Primi risultati del progetto (00:30:46)

Questi sono i primi risultati, siamo partiti a febbraio 2025, abbiamo quindi identificato i pazienti codice 3 e codice 2 con EDAC score sotto 16 e ovviamente con un ECG negativo per alterazioni ischemiche. A triage questi pazienti vengono avviati in un’area che abbiamo chiamato di rapid assessment and treatment, cioè un’area di poltrone cliniche, viene eseguita immediatamente una troponina point of care a T0 e se necessario a T1 e quando non si riesce a T2. A questo punto il processo è quello che abbiamo descritto del vein to brain per agevolare un rapido rule out.

Algoritmo PAFAST nell’ESC 2023 (00:31:32)

Inserito a valle di questi criteri l’algoritmo di utilizzo della troponina PAFAST proposto e inserito nell’ESC 2023 dove si può procedere per un rule out rapido se il dolore è maggiore di tre ore, mentre se il dolore non è, il valore della troponina è molto basso quindi inferiore a 3, mentre potremo procedere a un rule in immediato se il valore di troponina è molto alto quindi sopra 90. Negli altri casi il prelievo della troponina verrà immediatamente ripetuto ad un’ora. A seconda della variabilità tra 0 e 1 ora, il paziente potrà anche qui essere dimesso quindi rapidamente dall’area di rapid assessment, potrà rimanere invece in un’area di osservazione e quindi essere trasferito al di fuori di quest’area di rapid assessment o entrerà nel percorso del rule in.
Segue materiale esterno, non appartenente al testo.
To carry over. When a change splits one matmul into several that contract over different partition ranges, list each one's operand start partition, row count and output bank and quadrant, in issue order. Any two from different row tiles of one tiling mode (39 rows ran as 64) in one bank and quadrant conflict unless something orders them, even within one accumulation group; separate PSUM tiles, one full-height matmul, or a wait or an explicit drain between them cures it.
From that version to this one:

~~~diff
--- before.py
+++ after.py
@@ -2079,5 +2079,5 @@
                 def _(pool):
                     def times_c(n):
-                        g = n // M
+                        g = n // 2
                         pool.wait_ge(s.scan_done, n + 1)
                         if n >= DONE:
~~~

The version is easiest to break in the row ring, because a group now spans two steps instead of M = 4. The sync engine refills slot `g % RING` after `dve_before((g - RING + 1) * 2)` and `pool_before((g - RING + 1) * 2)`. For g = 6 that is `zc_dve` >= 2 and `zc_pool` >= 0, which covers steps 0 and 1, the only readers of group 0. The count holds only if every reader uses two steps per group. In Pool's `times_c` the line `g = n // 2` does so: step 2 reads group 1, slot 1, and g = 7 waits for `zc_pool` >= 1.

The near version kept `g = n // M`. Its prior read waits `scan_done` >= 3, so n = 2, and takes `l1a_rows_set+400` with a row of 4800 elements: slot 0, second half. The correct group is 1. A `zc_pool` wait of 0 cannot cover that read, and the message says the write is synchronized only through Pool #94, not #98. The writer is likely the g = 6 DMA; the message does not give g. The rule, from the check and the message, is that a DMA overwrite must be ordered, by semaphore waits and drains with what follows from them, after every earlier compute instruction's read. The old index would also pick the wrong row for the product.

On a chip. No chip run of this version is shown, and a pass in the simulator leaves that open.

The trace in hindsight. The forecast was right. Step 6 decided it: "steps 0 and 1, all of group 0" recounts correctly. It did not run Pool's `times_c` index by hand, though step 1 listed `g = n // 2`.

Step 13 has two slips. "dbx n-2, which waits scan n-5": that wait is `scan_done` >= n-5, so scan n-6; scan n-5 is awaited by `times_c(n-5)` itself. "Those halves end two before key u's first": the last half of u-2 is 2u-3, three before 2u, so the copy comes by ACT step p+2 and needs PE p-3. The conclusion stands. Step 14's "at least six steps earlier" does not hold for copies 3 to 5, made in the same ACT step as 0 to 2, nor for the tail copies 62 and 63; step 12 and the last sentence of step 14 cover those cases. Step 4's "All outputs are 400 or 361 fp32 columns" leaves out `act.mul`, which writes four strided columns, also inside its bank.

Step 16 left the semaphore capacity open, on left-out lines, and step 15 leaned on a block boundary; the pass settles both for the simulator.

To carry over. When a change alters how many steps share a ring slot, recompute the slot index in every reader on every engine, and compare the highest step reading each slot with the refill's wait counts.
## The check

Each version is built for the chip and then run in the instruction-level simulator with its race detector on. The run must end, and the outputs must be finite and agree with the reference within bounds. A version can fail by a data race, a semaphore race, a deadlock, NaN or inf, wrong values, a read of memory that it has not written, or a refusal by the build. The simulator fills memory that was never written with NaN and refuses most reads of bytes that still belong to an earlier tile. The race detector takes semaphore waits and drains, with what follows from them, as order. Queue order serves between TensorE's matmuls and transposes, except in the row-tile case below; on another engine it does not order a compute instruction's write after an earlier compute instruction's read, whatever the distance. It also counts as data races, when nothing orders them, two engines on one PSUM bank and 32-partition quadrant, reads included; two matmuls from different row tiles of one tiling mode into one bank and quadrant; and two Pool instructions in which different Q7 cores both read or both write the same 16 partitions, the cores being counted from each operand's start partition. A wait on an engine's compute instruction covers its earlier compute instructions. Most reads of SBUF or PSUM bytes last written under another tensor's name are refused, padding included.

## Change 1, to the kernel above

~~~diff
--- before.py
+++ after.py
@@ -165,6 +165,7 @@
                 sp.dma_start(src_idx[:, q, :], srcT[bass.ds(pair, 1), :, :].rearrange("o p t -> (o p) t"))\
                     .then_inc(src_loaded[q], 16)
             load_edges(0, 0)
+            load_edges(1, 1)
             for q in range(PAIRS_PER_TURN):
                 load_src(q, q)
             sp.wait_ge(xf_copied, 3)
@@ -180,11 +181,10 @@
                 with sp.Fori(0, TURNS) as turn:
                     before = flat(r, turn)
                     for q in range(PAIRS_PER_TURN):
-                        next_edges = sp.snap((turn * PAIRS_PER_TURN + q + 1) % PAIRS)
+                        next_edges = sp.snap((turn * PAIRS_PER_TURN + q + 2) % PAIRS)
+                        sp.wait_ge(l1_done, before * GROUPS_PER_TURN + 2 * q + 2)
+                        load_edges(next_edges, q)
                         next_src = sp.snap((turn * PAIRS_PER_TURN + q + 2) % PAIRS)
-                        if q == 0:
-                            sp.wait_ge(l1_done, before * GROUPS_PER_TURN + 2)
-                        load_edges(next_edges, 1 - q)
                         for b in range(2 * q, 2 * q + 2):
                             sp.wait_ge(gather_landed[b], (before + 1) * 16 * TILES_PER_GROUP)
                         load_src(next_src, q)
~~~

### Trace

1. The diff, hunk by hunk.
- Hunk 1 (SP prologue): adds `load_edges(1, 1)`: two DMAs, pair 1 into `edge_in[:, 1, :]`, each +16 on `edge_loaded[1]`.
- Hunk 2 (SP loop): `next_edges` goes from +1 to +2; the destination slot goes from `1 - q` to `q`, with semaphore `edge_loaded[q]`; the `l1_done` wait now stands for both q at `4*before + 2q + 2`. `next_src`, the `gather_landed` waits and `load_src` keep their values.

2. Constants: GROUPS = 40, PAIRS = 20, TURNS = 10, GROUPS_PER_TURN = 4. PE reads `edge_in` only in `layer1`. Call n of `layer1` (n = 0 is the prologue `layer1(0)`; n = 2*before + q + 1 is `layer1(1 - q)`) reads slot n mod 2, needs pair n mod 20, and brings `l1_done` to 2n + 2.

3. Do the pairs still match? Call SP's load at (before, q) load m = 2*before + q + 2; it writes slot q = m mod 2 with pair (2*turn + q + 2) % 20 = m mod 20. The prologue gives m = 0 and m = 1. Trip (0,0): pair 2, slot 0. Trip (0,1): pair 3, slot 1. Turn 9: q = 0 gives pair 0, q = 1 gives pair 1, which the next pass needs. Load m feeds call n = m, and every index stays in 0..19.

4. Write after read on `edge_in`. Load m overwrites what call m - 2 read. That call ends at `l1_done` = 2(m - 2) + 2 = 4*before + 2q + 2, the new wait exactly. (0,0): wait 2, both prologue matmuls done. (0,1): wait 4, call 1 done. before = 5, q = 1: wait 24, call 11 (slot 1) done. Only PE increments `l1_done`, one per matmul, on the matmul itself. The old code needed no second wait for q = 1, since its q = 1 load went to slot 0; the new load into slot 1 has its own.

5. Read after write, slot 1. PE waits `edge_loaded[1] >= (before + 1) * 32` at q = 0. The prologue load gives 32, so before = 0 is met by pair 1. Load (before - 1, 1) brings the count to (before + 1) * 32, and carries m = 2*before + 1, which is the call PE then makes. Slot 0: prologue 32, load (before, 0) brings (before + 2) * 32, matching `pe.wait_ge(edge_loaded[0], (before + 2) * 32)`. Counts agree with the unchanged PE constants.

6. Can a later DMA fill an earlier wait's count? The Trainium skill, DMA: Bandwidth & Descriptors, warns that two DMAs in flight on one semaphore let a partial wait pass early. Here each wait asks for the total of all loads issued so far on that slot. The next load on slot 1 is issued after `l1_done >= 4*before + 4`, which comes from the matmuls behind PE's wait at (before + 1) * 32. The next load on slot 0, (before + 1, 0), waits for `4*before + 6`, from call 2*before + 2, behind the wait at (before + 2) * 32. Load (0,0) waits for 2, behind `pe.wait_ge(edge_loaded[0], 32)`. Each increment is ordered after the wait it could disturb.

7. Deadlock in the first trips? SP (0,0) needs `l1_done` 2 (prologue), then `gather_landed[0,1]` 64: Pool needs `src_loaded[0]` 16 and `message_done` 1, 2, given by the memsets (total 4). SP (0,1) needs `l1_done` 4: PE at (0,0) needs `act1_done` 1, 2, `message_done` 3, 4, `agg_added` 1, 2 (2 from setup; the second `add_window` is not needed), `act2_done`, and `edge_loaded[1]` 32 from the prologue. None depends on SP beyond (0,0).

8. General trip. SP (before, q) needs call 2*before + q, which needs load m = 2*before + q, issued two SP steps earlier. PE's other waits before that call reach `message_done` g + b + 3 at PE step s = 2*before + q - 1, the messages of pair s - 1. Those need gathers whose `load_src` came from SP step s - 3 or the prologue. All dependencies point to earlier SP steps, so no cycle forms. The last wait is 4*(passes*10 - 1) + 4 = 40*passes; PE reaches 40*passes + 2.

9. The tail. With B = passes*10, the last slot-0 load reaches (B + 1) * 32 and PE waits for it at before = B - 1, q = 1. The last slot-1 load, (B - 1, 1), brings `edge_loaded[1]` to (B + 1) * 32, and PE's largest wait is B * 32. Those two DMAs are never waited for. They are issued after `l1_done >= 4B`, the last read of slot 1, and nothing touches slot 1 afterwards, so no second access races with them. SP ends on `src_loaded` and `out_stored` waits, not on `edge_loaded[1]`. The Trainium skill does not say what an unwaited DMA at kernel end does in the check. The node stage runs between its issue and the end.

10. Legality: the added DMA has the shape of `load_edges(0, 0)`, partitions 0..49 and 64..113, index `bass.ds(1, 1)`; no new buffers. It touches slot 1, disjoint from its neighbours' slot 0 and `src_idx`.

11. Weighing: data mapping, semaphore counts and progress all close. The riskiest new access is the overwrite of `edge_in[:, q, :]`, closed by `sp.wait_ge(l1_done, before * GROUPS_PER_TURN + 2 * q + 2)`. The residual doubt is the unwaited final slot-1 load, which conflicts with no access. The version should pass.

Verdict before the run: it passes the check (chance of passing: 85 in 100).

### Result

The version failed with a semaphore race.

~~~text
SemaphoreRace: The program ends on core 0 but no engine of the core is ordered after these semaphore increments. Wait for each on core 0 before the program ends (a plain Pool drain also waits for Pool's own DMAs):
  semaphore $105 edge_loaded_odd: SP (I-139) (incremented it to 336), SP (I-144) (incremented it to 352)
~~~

Formazione del personale e errori preanalitici (00:32:43)

Che cosa abbiamo notato? Che è estremamente importante effettuare una formazione adeguata sul personale sanitario, in particolare personale infermieristico. Nella fase diciamo di avvio di questo progetto abbiamo eseguito tanta test da personale di laboratorio esterno con controllo sulla troponina di laboratorio, che è la troponina I, Beckman, e i risultati erano stati assolutamente confortanti. Quando siamo partiti con invece lo studio real life abbiamo avuto quattro pazienti in questo mese con dei falsi positivi importanti legati proprio ad errori preanalitici, quindi vi consigliamo, se partirete mai con un progetto di rule out rapido che crediamo sia molto strategico per il controllo dell’affollamento, se lo associate a una clinical decision pathway che parte dal triage e che vi permette di collocare pazienti al di fuori dell’area di alta intensità del vostro pronto soccorso, fate un’adeguata formazione anche prolungata al personale sanitario medico e infermieristico.
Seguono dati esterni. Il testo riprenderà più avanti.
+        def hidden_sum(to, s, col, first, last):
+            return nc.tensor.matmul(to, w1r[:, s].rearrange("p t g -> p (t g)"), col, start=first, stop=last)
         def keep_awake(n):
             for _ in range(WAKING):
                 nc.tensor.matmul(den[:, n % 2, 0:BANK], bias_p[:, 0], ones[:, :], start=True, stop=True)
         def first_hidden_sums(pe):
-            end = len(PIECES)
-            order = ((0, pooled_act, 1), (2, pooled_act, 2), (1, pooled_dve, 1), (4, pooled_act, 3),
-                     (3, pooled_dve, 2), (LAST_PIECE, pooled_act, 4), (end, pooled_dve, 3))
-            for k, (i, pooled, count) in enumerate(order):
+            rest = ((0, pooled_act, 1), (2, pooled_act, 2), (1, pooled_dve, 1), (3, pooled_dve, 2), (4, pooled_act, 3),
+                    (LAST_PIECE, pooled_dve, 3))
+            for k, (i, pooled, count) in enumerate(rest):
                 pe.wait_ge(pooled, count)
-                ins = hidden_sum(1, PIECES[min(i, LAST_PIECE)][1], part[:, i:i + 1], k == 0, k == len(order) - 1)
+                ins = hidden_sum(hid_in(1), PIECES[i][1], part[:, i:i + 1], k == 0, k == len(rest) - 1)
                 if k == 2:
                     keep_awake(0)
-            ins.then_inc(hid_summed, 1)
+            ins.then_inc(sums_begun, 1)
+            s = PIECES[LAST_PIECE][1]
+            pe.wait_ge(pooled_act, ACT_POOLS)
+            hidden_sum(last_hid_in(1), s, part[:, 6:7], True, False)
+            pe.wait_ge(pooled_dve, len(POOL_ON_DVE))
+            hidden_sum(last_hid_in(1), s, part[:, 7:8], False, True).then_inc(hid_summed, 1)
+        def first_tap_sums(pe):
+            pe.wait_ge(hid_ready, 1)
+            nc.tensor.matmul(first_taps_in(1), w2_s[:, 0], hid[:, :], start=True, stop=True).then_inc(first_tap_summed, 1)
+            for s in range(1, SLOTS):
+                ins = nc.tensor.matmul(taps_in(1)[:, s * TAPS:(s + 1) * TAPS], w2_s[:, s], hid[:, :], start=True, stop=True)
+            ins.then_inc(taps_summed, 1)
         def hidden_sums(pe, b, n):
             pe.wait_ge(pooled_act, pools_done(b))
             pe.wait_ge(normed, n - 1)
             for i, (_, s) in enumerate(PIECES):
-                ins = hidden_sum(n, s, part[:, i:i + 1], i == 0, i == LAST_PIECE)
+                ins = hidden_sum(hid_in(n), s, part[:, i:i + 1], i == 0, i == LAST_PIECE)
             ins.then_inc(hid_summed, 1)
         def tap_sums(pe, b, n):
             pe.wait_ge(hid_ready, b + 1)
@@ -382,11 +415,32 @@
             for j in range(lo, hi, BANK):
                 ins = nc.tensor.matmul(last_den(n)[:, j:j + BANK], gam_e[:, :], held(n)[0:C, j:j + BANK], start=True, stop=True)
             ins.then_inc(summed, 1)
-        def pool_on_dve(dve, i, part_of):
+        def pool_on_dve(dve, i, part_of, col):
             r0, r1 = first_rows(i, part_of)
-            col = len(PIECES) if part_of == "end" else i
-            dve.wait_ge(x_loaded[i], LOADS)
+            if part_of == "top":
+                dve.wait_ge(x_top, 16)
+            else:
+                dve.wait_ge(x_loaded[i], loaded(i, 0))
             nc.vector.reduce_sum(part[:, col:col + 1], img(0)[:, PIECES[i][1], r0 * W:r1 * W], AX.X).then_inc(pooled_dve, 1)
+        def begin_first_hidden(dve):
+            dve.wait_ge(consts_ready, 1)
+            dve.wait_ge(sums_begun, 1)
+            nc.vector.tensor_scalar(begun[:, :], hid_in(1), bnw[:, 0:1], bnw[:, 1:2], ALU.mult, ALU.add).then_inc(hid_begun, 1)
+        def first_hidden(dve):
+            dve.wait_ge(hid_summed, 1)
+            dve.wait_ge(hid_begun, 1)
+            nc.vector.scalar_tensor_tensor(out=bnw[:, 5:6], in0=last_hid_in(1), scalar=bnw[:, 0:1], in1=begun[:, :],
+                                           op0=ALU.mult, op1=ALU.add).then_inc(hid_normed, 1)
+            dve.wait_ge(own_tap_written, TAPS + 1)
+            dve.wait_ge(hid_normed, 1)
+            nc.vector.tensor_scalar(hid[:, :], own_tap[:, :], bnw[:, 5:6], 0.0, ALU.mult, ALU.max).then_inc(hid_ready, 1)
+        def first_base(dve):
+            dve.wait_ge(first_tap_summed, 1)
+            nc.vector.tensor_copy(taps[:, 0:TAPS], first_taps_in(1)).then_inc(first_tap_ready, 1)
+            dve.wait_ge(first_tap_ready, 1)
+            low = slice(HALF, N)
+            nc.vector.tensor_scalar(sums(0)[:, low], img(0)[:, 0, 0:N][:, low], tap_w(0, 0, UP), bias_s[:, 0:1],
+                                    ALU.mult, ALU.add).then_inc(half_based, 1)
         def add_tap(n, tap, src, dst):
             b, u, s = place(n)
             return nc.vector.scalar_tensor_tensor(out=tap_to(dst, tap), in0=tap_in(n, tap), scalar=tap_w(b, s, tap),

Risultati dell’area di rapid assessment (00:33:53)

Noi siamo riusciti in questo mese a collocare circa la metà dei pazienti con dolore toracico in quest’area e da quest’area quasi il 90% dei pazienti sono stati dimessi a domicilio. Cenno a un miglioramento tra la gestione nell’area calda, come vi dicevo prima, della maggior parte dei pazienti con dolore toracico con un length of stay di circa 10 ore, ora la nostra area di rapid assessment ha una riduzione del tempo di processo di più del 40%. Dei pazienti ricoverati non sono stati solo sindrome coronarica acuta ma come abbiamo visto prima vi sono anche pazienti con polmonite e anche una sindrome di Takotsubo o pazienti con insufficienza cardiaca quindi scompenso cardiocircolatorio. I pazienti dimessi come abbiamo già visto nello studio di JAMA 2015 per lo più hanno una diagnosi di dolore toracico non specificato, alcuni avevano un dolore addominale non specificato e poi infezioni, crisi ipertensiva, insomma altre motivazioni.
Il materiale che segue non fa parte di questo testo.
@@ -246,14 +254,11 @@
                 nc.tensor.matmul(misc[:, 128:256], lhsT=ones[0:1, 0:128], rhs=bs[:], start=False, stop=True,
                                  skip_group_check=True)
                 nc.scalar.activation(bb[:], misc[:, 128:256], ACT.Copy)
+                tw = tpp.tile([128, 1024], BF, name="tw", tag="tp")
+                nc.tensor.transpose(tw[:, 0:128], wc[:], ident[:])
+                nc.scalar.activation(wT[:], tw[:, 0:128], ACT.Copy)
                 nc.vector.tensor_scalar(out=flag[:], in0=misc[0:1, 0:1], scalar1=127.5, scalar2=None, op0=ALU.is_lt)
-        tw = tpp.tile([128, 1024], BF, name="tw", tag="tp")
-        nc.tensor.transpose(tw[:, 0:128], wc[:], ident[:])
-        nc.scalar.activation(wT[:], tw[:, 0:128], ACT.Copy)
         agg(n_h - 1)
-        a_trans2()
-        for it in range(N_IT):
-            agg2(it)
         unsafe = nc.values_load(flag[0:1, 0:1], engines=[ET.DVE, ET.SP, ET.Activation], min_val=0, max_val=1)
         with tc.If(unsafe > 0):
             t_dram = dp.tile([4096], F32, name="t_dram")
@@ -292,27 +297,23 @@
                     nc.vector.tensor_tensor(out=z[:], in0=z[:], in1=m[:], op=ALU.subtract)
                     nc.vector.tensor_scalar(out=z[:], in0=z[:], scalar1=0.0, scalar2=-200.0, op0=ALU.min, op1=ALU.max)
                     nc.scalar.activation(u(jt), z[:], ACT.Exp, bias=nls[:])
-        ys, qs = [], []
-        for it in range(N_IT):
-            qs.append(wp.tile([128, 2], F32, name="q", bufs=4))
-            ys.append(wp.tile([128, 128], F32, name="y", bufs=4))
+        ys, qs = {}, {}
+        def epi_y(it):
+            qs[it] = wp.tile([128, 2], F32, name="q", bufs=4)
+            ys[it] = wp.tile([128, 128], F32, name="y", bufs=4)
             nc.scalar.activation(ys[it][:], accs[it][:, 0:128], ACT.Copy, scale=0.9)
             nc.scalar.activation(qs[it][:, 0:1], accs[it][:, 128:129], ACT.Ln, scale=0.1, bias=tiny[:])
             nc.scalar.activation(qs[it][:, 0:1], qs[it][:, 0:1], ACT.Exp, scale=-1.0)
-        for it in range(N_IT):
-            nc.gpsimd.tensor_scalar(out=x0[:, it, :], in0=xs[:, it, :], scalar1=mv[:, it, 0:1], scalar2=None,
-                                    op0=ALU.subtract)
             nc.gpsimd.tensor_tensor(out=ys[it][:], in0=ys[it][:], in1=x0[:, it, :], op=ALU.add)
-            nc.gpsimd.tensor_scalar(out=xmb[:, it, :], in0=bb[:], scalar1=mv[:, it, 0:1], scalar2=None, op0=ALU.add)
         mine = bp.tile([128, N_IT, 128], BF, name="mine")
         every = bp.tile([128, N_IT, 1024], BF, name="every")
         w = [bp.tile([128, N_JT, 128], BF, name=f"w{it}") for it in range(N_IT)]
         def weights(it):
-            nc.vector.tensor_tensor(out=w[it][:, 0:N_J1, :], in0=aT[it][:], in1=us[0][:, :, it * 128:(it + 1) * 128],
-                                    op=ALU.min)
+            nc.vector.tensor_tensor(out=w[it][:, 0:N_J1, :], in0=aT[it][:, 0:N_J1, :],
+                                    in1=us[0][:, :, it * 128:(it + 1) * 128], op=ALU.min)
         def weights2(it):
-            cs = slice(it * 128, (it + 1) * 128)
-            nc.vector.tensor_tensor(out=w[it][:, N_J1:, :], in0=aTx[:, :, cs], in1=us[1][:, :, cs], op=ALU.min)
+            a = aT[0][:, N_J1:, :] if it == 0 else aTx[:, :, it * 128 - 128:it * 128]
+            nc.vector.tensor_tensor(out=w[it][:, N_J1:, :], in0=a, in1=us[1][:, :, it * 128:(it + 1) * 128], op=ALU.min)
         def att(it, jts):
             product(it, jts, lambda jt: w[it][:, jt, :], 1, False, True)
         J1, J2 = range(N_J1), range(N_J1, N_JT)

Conclusioni e take home message (00:35:35)

Quali sono i take home message? Perché si può e si deve pensare alla troponina point of care in pronto soccorso, soprattutto nei DEA di primo e di secondo livello. Creare una linea di lavoro esterna all’alta intensità se vogliamo inserire la troponina point of care nel rule out rapido e quindi nei pazienti a basso rischio. I benefici sono quelli di una diagnosi rapida quindi del rule in della sindrome coronarica acuta e la riduzione del sovraffollamento e poi un beneficio che non abbiamo citato potrebbe essere quello di usare questo tipo di troponina nei centri che non dispongono di un laboratorio centrale in sito, quindi dove il tempo preanalitico potrebbe essere ancora più impattante sul processo di questi pazienti. Possibili criticità si manifestano nel momento in cui questa metodica non viene messa in mano a personale esperto di laboratorio e con questo vi ringrazio moltissimo per l’attenzione e vi auguro buon lavoro.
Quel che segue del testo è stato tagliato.